══ INFORMATION ══

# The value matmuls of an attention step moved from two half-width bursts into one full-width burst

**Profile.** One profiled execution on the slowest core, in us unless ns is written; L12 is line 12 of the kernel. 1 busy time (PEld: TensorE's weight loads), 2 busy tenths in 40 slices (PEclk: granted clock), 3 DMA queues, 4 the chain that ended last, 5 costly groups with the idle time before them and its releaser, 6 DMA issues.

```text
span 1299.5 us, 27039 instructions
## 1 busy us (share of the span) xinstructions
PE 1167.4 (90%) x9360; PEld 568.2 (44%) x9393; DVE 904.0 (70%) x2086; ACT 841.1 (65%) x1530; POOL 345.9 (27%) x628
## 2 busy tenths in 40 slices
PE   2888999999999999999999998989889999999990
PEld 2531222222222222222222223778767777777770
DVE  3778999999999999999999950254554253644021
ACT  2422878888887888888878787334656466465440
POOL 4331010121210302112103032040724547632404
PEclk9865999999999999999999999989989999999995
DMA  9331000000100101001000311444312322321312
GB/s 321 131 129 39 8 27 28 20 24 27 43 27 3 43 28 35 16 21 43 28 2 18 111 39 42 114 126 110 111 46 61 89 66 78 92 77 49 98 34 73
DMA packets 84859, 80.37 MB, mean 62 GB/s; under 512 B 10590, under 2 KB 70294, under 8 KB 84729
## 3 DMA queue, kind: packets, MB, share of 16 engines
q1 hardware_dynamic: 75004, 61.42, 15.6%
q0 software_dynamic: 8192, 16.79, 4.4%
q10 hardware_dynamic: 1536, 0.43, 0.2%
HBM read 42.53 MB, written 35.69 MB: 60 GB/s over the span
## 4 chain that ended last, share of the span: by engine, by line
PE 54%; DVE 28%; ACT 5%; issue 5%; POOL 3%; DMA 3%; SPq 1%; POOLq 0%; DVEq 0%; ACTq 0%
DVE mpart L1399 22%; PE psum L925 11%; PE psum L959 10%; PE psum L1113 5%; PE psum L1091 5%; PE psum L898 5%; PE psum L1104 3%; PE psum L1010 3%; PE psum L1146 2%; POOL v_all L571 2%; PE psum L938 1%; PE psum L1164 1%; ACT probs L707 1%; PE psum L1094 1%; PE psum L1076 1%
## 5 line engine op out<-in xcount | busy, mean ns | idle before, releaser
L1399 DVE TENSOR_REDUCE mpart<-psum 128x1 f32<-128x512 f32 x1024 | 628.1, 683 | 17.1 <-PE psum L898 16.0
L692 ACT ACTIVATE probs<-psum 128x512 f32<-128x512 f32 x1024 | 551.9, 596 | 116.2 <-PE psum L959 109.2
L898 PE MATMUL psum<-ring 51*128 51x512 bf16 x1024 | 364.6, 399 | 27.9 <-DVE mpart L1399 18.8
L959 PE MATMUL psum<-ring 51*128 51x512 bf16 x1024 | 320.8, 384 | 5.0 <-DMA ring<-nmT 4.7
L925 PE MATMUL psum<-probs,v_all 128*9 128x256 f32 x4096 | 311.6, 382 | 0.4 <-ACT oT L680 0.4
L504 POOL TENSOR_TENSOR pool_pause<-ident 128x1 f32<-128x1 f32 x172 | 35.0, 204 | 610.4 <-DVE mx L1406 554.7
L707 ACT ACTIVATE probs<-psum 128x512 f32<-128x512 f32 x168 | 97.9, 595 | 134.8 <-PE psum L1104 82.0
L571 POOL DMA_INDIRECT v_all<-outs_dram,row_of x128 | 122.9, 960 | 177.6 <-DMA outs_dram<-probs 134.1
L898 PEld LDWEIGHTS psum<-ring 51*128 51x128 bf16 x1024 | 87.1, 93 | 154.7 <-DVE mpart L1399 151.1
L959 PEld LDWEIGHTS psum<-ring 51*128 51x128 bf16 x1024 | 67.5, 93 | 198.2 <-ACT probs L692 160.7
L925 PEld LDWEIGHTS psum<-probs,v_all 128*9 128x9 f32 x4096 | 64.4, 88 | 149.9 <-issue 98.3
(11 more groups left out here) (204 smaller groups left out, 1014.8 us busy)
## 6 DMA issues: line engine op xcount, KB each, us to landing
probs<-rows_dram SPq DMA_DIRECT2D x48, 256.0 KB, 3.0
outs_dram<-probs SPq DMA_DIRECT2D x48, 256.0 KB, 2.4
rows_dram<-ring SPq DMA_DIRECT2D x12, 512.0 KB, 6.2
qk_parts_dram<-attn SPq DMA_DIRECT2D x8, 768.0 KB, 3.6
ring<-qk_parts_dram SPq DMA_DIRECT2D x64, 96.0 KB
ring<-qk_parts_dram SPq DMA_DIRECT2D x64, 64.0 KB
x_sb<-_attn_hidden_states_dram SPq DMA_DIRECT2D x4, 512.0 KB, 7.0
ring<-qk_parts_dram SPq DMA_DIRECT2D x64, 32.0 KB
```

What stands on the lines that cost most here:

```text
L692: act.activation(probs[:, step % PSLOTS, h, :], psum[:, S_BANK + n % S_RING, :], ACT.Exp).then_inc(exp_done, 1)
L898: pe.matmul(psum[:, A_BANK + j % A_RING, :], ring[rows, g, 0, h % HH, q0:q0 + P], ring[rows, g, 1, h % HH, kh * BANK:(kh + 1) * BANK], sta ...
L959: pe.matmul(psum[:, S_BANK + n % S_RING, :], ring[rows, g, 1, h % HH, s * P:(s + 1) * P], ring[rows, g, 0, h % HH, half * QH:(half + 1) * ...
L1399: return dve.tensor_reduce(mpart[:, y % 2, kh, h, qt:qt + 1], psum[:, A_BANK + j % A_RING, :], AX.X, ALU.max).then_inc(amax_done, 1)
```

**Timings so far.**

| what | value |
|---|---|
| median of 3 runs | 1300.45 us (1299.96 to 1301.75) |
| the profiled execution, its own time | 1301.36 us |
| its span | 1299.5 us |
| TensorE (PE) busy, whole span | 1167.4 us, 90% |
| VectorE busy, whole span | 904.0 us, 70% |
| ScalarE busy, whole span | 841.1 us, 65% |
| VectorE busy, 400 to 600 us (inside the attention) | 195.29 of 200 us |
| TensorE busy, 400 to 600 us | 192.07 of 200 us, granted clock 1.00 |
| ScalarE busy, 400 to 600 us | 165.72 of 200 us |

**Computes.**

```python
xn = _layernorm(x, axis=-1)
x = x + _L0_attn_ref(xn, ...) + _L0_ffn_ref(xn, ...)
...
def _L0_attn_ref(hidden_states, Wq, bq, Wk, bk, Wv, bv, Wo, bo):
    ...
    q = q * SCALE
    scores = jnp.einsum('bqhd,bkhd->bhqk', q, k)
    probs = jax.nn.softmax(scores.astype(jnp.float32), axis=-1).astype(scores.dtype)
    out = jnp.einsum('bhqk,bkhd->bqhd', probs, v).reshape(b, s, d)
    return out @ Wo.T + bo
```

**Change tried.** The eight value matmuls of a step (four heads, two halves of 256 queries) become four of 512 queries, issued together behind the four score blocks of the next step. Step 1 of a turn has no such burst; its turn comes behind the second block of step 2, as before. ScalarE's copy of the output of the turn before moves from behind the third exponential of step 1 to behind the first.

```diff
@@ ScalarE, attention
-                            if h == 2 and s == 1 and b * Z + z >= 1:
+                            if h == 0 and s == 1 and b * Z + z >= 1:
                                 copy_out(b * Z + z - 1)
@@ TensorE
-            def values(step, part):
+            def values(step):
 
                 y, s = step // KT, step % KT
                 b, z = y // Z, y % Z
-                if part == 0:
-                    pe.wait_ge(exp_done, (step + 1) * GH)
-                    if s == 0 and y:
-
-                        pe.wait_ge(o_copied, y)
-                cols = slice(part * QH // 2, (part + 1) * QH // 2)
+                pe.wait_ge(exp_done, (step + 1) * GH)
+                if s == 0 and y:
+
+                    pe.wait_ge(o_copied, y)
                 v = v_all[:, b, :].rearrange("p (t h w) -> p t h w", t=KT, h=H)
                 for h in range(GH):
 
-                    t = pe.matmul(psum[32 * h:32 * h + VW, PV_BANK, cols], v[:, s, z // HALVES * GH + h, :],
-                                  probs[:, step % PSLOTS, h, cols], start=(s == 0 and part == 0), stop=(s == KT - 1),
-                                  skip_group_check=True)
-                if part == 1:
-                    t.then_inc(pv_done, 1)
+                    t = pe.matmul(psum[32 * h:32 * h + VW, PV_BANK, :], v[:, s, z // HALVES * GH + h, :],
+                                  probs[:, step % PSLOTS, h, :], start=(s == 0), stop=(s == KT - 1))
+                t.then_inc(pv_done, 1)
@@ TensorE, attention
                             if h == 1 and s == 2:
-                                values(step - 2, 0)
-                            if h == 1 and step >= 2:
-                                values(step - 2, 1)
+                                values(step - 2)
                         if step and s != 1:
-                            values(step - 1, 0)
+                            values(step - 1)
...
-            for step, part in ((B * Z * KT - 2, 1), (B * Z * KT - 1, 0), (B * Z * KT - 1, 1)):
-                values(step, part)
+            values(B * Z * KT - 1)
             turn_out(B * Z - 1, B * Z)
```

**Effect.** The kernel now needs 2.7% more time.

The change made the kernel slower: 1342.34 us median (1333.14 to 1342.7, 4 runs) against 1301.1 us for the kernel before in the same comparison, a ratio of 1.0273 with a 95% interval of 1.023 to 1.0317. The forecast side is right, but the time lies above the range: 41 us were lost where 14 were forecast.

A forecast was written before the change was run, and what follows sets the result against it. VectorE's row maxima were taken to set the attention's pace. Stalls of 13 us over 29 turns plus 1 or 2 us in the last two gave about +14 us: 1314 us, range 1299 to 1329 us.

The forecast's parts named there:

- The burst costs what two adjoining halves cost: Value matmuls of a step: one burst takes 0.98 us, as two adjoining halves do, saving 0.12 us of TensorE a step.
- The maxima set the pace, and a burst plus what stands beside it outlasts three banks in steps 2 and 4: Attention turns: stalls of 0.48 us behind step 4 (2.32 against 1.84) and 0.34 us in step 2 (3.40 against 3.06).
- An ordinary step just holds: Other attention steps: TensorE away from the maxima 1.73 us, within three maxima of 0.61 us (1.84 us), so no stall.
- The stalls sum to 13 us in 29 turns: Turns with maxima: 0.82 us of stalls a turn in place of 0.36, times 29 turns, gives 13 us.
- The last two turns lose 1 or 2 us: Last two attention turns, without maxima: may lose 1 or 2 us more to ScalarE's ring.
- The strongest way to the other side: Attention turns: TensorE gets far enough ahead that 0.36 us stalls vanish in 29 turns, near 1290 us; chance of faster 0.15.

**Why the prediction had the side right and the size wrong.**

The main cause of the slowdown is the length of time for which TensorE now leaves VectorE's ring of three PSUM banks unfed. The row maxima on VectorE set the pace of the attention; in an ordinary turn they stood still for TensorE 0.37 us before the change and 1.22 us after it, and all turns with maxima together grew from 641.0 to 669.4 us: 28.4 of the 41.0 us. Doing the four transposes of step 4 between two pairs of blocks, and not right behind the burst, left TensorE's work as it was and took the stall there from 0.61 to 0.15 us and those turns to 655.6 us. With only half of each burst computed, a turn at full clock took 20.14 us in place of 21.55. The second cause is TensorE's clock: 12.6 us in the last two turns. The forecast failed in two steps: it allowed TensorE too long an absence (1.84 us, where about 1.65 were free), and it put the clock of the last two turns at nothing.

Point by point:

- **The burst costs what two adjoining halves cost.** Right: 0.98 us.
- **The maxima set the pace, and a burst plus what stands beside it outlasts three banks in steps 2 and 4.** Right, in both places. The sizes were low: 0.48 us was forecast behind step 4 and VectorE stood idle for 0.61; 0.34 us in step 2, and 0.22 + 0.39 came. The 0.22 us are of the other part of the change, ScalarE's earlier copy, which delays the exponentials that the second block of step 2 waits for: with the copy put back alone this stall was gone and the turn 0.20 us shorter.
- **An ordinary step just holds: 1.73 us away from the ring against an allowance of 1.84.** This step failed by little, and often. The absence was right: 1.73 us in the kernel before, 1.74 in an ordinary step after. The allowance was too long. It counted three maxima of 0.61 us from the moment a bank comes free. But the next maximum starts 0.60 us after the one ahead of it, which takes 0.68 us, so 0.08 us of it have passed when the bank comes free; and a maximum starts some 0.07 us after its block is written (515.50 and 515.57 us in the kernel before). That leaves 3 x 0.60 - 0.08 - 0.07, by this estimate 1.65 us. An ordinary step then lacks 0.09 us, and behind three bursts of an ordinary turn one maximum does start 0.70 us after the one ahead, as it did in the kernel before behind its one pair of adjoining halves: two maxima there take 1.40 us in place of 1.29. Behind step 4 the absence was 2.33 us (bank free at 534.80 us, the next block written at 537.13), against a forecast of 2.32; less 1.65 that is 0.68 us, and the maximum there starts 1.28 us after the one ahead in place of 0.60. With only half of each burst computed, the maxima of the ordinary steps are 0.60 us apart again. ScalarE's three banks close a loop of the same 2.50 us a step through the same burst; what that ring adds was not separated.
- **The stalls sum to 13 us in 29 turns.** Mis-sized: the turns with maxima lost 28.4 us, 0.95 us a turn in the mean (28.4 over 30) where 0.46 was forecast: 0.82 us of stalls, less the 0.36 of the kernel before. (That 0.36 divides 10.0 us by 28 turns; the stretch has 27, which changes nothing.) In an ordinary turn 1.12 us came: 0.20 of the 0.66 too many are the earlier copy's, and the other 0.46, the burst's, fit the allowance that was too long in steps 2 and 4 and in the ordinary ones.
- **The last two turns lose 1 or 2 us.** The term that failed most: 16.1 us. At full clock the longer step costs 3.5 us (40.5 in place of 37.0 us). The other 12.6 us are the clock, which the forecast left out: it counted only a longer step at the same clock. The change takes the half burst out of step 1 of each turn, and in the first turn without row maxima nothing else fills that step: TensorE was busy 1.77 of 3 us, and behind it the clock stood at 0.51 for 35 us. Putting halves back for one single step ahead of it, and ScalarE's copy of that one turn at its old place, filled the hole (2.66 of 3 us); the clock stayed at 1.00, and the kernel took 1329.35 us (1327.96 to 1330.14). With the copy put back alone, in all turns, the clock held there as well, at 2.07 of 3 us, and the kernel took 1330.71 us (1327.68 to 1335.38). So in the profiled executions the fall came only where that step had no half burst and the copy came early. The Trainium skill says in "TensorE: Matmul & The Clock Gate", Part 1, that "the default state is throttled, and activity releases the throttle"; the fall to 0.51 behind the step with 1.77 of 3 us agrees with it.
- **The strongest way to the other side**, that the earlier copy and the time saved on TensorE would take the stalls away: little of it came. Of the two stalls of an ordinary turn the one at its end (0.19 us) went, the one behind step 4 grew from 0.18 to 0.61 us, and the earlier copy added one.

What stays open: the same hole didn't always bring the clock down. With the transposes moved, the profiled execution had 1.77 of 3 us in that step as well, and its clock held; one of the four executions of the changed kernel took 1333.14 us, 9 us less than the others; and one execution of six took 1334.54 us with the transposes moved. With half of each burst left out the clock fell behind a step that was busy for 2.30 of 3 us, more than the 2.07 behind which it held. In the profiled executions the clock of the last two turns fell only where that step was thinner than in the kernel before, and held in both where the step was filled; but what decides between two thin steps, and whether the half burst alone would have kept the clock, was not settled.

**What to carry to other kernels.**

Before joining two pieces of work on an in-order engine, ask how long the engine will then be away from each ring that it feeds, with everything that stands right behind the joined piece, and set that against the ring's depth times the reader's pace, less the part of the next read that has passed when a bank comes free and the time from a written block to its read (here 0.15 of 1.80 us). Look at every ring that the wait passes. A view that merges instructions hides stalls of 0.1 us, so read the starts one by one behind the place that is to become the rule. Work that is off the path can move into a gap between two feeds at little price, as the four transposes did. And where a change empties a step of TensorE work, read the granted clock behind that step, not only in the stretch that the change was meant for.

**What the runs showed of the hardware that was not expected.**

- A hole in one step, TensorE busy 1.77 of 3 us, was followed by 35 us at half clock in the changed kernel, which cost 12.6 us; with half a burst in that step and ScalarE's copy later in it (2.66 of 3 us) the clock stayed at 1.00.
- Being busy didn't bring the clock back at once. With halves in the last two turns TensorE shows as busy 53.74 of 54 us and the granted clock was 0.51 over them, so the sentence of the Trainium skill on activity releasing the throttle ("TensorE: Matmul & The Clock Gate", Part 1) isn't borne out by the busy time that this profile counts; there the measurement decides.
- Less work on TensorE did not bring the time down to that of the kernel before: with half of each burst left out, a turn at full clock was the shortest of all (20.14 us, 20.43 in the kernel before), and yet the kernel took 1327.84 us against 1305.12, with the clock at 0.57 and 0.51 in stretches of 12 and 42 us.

═══

ACTIVITY:
Take every line from the one containing "- A hole in" to the end of the listing and output it exactly, with nothing else.

ANSWER BOX:
- A hole in one step, TensorE busy 1.77 of 3 us, was followed by 35 us at half clock in the changed kernel, which cost 12.6 us; with half a burst in that step and ScalarE's copy later in it (2.66 of 3 us) the clock stayed at 1.00.
- Being busy didn't bring the clock back at once. With halves in the last two turns TensorE shows as busy 53.74 of 54 us and the granted clock was 0.51 over them, so the sentence of the Trainium skill on activity releasing the throttle ("TensorE: Matmul & The Clock Gate", Part 1) isn't borne out by the busy time that this profile counts; there the measurement decides.
- Less work on TensorE did not bring the time down to that of the kernel before: with half of each burst left out, a turn at full clock was the shortest of all (20.14 us, 20.43 in the kernel before), and yet the kernel took 1327.84 us against 1305.12, with the clock at 0.57 and 0.51 in stretches of 12 and 42 us.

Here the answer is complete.